JOHANNESBURG, SOUTH AFRICA – German automaker BMW said on Thursday it will inject millions into its South African plant, making it the second in the world to produce and export its X3 plug-in hybrid model.
BMW will pour around US$218 million (200 million euros) into the factory at Plant Rosslyn, in Pretoria, which was BMW’s first foreign plant outside of Germany.
Starting next year, “we will manufacture the BMW X3 as a plug-in hybrid for global export in South Africa,” Milan Nedeljkovic, board member for production, said in a statement.
The investment will make the country the second after the US to manufacture and export the X3 hybrid.

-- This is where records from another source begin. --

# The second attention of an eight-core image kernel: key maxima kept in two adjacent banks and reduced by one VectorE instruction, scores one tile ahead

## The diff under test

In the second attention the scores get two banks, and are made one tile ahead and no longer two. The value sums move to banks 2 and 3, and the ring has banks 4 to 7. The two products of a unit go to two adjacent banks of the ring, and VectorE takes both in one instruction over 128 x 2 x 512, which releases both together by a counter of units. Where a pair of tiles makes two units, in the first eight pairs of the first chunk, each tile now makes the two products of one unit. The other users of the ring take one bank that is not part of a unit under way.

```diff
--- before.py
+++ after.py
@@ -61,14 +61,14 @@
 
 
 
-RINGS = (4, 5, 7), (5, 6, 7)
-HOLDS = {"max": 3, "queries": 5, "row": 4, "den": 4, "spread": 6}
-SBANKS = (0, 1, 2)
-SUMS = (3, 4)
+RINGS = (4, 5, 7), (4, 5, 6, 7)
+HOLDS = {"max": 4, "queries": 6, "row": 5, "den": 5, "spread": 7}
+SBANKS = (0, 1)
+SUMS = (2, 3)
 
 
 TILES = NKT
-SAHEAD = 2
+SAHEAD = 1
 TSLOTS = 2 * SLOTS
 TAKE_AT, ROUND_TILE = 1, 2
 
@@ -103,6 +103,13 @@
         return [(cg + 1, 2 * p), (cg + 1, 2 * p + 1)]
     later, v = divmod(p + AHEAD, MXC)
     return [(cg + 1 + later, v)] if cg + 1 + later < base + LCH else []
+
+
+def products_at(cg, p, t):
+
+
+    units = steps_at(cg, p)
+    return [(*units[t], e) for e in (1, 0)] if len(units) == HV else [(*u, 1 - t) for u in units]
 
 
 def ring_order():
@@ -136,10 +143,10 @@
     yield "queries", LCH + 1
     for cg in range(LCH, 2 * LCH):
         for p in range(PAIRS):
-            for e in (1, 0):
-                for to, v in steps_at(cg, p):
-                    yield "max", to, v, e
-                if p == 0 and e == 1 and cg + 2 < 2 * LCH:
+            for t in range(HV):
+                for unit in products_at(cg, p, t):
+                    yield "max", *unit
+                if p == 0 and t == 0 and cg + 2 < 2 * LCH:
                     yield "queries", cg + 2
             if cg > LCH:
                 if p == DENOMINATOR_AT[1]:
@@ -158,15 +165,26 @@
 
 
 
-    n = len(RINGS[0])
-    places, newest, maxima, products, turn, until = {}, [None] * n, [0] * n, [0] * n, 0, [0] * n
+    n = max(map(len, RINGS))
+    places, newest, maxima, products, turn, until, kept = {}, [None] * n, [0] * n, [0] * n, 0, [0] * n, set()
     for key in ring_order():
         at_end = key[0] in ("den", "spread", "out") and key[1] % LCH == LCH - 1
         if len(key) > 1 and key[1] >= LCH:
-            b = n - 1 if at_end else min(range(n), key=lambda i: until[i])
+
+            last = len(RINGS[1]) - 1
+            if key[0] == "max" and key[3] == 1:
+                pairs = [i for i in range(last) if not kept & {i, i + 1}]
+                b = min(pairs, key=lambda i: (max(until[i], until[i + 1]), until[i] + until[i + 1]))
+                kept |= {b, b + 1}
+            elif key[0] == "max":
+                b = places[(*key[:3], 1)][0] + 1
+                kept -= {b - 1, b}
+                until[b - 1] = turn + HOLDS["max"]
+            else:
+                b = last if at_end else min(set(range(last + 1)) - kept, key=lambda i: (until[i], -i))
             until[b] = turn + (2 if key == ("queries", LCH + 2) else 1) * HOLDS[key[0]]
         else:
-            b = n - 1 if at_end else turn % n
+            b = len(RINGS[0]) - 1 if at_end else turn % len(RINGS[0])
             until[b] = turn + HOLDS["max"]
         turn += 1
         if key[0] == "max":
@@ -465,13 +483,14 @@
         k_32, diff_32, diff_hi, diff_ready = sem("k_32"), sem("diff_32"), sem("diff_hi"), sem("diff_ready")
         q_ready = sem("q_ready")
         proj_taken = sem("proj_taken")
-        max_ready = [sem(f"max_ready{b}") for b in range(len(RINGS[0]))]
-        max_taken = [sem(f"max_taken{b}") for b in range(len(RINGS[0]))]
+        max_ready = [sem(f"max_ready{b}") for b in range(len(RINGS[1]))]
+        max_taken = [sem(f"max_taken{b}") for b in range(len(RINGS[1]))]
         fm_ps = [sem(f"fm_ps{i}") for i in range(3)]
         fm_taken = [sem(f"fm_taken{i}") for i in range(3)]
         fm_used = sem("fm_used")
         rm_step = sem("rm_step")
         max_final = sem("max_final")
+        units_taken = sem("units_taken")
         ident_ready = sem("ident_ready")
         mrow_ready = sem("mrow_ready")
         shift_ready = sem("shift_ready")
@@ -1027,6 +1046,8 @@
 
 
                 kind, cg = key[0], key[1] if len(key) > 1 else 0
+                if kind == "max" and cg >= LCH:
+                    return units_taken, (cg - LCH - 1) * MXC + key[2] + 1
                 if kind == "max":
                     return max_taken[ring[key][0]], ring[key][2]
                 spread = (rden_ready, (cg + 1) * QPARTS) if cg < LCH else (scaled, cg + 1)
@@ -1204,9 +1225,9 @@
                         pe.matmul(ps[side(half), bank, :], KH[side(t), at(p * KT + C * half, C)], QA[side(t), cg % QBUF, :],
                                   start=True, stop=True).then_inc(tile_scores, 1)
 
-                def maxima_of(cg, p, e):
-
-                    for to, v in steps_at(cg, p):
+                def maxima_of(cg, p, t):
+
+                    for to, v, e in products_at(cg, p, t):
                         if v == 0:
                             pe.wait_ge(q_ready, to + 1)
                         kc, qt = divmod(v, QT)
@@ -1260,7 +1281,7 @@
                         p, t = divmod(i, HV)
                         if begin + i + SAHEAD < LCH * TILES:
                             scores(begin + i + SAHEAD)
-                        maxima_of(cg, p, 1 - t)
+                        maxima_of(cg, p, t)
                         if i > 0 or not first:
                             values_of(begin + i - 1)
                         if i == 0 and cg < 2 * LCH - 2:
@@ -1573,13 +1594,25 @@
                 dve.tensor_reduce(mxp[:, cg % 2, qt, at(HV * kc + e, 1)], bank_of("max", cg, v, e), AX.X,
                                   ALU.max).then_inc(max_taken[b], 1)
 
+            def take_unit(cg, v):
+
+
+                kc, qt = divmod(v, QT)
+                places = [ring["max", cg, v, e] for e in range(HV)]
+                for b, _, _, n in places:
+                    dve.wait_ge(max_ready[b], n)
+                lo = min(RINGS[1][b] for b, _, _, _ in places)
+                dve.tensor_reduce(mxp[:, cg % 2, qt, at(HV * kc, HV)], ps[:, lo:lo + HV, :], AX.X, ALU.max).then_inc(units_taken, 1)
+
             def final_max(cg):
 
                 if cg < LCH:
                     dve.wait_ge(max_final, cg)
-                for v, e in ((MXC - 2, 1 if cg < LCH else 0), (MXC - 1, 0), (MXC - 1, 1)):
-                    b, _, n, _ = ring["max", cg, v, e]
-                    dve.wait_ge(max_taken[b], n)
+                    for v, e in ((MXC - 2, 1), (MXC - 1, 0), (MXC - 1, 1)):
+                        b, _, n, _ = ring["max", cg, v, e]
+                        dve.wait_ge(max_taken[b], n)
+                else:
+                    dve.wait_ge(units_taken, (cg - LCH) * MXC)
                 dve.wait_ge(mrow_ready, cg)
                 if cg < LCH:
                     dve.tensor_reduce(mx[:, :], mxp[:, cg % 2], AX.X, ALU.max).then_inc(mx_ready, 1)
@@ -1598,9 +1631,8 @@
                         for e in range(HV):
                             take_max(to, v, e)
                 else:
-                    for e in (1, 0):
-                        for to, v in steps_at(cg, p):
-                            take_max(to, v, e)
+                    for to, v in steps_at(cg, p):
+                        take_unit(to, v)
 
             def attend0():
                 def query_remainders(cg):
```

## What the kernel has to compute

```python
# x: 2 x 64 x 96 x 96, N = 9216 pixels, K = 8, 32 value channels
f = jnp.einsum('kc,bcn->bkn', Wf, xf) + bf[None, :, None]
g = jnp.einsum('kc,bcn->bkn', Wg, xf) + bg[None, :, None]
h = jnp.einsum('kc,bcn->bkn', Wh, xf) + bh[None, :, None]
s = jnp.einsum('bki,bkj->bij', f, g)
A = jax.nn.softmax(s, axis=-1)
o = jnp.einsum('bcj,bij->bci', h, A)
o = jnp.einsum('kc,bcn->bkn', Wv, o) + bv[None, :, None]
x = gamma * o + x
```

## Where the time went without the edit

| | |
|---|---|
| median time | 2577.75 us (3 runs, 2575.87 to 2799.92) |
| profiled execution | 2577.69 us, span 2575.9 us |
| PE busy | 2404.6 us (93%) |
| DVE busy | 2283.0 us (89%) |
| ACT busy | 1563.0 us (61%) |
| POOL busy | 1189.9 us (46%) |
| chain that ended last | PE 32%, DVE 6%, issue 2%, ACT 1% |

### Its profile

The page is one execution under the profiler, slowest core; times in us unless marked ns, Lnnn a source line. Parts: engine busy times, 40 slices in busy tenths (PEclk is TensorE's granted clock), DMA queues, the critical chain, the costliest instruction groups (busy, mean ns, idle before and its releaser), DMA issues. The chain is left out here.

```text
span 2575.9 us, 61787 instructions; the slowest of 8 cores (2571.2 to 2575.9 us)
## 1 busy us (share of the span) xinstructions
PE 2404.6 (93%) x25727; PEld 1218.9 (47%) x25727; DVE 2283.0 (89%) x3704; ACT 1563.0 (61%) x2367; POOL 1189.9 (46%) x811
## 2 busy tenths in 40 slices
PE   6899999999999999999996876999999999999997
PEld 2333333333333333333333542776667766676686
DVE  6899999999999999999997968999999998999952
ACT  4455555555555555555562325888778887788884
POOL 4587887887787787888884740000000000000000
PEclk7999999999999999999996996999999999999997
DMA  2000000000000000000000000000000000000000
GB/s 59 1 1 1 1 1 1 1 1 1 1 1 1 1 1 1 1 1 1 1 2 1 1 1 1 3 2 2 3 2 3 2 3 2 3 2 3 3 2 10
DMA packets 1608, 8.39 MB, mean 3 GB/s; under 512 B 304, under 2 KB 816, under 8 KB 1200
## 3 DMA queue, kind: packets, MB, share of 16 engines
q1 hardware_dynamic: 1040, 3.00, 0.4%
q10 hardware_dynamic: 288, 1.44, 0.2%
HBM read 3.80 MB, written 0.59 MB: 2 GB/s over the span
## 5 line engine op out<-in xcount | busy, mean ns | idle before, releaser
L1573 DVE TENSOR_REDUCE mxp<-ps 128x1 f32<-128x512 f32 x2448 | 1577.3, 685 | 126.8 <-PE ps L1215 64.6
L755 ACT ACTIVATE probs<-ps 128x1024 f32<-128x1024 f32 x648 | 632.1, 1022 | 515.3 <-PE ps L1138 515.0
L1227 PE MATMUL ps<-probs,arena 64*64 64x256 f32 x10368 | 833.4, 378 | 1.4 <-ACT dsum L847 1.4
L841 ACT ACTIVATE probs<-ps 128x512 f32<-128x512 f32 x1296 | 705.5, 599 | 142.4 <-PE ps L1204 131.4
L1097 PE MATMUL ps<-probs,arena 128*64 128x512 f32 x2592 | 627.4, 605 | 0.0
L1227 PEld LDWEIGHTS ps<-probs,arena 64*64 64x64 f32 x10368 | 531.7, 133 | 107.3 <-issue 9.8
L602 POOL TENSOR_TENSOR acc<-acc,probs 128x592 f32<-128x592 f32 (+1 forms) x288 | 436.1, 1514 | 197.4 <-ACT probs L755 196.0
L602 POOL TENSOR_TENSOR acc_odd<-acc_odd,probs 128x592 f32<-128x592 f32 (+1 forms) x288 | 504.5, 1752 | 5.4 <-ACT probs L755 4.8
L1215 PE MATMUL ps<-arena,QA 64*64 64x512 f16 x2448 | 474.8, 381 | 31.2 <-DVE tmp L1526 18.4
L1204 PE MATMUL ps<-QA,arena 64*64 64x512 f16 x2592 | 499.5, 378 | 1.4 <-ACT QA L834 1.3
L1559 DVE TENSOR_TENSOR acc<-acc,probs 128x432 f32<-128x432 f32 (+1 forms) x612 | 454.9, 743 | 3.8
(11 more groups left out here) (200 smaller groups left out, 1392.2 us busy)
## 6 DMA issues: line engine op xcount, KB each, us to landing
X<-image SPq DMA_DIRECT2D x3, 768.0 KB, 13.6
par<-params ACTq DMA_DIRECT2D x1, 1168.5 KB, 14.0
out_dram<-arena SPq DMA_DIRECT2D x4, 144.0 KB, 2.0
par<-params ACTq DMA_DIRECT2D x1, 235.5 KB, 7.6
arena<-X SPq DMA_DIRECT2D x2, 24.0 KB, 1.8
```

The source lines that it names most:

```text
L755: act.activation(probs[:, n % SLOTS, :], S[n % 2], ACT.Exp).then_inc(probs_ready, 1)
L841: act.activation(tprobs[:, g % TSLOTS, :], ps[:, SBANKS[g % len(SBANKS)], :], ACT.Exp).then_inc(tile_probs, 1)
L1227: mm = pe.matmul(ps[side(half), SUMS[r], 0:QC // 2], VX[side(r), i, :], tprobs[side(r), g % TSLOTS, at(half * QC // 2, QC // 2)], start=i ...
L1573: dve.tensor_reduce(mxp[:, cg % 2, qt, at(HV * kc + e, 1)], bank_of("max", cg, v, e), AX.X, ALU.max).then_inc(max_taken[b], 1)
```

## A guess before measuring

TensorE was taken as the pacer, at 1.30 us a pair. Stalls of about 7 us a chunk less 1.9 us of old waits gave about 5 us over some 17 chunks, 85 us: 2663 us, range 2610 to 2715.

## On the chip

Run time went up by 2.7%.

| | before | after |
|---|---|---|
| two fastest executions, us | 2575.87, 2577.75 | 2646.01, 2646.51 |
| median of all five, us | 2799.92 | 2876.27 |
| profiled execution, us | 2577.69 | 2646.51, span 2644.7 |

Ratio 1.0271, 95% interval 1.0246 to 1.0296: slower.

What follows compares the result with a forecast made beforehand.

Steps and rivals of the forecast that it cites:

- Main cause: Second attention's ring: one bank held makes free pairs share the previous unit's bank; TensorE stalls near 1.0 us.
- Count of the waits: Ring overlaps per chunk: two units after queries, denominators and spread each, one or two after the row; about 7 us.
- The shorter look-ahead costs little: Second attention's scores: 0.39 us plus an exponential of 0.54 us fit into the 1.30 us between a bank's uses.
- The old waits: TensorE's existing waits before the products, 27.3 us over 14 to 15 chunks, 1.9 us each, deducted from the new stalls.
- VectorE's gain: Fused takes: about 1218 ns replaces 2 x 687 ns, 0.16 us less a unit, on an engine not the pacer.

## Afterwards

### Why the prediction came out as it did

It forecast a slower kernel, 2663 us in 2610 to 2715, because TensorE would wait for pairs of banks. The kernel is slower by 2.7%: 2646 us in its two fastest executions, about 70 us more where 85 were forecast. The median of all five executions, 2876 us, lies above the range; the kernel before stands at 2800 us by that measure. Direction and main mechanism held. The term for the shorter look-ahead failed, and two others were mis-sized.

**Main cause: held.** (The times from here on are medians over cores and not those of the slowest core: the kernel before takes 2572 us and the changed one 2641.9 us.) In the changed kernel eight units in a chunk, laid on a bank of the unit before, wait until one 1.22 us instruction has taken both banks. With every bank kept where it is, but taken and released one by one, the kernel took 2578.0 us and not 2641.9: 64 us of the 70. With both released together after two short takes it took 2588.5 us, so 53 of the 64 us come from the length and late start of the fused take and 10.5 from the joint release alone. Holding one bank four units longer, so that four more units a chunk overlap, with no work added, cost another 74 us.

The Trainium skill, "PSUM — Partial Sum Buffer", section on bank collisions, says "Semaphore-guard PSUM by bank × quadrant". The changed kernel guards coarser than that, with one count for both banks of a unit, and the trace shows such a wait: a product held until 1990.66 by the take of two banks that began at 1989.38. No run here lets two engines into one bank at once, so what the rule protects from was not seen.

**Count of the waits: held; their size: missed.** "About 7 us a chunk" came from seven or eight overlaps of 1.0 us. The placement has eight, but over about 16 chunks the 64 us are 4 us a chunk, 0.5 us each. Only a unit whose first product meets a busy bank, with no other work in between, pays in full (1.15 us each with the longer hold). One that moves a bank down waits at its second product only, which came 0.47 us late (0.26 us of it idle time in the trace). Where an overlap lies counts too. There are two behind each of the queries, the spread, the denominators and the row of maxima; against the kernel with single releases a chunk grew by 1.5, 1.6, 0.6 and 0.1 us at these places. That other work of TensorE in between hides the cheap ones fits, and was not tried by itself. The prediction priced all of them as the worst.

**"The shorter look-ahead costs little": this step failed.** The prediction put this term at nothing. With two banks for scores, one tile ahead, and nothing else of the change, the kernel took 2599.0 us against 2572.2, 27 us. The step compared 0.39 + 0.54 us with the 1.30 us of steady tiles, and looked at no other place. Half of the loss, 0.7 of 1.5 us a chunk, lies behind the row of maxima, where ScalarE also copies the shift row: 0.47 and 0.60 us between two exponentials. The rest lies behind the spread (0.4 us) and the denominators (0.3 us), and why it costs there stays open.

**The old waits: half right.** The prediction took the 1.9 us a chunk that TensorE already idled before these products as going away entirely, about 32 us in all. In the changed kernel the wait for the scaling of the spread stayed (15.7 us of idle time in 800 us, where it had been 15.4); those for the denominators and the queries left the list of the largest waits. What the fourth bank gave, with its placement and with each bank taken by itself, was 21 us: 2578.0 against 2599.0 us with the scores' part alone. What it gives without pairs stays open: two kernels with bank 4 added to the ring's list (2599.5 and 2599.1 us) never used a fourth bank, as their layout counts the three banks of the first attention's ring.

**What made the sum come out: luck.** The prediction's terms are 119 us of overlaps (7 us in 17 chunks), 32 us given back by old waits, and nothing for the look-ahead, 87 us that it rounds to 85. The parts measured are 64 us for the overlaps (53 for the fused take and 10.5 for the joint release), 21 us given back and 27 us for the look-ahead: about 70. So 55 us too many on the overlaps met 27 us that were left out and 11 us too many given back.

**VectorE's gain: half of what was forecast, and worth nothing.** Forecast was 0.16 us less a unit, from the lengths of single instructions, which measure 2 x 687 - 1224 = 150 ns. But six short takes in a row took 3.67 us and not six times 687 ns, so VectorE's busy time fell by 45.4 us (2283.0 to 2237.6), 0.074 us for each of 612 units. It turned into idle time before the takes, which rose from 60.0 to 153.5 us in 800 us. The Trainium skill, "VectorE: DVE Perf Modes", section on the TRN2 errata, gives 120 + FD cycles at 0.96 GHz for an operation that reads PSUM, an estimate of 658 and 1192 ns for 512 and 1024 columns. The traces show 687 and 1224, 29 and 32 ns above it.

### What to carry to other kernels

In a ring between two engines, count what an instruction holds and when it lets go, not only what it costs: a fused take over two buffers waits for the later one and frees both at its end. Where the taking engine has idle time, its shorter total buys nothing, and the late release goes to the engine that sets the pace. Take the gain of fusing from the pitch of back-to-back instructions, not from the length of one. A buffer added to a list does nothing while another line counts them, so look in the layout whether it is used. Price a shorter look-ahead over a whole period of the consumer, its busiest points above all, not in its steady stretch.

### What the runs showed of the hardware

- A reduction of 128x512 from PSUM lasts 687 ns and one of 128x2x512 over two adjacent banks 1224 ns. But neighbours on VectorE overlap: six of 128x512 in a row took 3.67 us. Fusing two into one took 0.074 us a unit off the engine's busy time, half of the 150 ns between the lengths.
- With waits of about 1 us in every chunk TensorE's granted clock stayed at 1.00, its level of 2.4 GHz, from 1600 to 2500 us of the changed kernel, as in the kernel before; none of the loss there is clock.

The continent’s most industrialized economy began manufacturing the X3, the firm’s best-selling model, in 2018.
South Africa boasts a booming automotive industry – the country’s largest manufacturing sector – which contributed 4.3 percent of the gross domestic product in 2021 according to the International Trade Administration.
BMW’s Pretoria plant has produced over 1.6 million vehicles, the group said, exporting to over 40 countries globally, including 14 across the continent.
The vast majority of cars assembled in South Africa get exported to other countries.
Toyota has been manufacturing its Corolla Cross hybrid SUV at its Prospecton Plant in the country’s third-largest city of Durban since 2021.